Essas propostas sempre surgem dentro de contextos sociais de escrita, assim como Magna e Caroline fazem. “Tudo tem de ser contextualizado. Eu apresento o todo. Por exemplo, eu trabalhei a cantiga Galinha do Vizinho. Cantamos duas ou três vezes até eles memorizarem a letra. Depois, eu fui para algumas partes [focando em palavras começando com determinada letra]”, lembra Ermita. A estratégia pode ser utilizada com textos de outros gêneros que tenham sido compartilhados com as crianças.

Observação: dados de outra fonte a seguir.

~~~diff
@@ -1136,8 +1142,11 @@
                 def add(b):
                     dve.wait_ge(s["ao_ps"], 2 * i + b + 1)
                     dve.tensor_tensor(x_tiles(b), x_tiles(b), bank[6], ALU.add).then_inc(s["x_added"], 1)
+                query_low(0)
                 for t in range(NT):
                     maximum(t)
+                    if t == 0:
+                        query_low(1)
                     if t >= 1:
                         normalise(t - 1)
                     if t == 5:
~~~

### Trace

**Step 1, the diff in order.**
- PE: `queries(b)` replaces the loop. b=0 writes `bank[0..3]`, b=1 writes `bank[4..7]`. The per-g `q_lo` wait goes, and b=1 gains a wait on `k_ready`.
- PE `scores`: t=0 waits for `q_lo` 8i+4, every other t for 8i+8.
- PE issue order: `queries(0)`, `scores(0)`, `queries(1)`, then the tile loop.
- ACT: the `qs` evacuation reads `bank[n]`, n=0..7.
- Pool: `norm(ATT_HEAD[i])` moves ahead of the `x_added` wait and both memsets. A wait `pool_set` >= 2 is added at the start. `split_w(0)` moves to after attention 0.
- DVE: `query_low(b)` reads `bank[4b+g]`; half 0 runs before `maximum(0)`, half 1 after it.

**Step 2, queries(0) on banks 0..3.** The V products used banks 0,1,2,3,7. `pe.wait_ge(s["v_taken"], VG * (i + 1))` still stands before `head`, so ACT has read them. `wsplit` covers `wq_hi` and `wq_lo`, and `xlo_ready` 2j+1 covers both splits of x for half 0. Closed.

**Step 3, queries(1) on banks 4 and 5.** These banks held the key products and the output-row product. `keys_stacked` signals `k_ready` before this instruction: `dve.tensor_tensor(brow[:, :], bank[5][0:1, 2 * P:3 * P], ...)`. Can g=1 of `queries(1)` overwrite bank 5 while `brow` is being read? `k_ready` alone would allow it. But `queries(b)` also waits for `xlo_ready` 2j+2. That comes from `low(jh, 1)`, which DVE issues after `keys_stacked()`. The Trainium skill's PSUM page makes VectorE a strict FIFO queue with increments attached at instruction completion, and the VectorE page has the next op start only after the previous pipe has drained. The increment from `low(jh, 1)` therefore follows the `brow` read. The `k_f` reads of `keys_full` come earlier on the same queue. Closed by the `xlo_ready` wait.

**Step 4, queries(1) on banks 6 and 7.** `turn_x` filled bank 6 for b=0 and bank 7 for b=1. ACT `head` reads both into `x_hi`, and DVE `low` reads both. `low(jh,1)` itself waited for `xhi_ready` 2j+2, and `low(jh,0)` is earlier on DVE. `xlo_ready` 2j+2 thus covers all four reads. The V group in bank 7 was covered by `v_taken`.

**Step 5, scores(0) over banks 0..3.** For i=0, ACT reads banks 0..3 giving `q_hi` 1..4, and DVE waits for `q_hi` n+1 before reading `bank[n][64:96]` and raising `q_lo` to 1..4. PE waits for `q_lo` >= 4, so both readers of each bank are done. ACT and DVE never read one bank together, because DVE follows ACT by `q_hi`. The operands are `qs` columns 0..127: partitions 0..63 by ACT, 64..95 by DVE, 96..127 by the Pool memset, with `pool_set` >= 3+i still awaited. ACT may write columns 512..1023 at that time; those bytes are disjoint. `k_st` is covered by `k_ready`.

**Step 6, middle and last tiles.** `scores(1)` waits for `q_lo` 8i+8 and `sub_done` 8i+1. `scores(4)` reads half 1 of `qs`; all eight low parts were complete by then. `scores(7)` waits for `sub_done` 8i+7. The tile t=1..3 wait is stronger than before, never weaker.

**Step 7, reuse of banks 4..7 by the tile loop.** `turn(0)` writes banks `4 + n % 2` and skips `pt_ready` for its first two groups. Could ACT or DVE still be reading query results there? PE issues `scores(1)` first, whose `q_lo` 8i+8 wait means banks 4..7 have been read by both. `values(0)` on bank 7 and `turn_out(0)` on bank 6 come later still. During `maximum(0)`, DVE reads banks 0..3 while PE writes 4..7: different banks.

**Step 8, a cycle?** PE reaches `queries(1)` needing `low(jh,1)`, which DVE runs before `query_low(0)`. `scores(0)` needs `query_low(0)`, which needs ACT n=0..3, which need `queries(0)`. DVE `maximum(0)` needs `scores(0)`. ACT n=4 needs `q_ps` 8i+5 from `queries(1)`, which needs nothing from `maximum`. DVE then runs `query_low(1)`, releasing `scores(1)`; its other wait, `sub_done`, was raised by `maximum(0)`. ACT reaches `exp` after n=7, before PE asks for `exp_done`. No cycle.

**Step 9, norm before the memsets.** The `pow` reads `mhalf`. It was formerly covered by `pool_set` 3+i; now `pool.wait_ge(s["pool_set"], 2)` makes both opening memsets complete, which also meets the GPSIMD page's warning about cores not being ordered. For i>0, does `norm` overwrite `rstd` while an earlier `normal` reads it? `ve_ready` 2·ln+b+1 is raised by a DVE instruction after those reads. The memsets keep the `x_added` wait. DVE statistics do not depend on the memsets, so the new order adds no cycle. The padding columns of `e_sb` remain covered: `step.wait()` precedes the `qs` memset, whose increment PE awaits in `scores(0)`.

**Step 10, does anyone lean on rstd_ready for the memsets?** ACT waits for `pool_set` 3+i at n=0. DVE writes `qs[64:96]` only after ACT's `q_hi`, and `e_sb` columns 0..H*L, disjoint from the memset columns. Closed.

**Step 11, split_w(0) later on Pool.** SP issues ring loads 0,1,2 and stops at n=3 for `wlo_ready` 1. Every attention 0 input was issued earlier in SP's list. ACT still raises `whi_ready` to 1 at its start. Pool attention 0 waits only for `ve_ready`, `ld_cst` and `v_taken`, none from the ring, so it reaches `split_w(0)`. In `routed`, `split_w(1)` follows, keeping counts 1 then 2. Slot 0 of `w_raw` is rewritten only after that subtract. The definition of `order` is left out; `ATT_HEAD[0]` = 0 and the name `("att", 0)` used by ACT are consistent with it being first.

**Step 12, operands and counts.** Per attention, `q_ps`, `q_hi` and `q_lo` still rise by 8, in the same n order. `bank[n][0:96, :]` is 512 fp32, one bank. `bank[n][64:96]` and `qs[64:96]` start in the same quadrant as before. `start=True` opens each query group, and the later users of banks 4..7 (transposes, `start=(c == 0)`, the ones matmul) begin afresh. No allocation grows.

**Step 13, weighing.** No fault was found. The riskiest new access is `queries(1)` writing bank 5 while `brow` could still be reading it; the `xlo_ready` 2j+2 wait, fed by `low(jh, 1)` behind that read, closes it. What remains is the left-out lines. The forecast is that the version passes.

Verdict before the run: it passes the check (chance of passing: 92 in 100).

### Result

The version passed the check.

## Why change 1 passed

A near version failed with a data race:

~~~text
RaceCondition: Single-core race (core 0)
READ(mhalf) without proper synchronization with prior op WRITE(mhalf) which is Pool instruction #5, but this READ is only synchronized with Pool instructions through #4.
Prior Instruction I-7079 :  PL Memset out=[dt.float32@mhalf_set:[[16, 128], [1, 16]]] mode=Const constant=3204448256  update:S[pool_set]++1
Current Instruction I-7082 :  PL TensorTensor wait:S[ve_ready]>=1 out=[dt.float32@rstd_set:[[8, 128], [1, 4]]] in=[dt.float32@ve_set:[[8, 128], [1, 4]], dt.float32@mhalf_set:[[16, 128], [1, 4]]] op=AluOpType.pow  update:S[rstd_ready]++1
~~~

Escrita espontânea e uso de brincadeiras

Ainda que os alunos não escrevam convencionalmente, Ermita ressalta a importância dos momentos de escrita espontânea. Para celebrar o Dia Internacional da Mulher, ela propôs que eles escrevessem, do jeito deles, uma carta para as mulheres de sua vida– alguns, por exemplo, fizeram garatujas. 

“É um pontapé inicial, a forma que entendem hoje que se dá a escrita”, destaca. Posteriormente, ela questiona o que eles escreveram e assume o papel de escriba. Os alunos têm então a oportunidade de comparar e refletir sobre a escrita e perceber que ela se dá por meio das letras. 

Como o aspecto lúdico é muito importante no ciclo de alfabetização, utilizar jogos e brincadeiras também é uma boa estratégia para construir aprendizagens significativas e engajar as crianças. Na sala de Caroline, há cantinhos com materiais para brincar, que podem ter relação com as atividades de leitura e escrita. 

“As crianças propõem o que pode ser, como uma padaria ou um supermercado. Como vivemos em uma sociedade em que a palavra está sempre presente, pensamos em quais placas precisamos ter. Então, temos essas escritas mais orgânicas”, finaliza.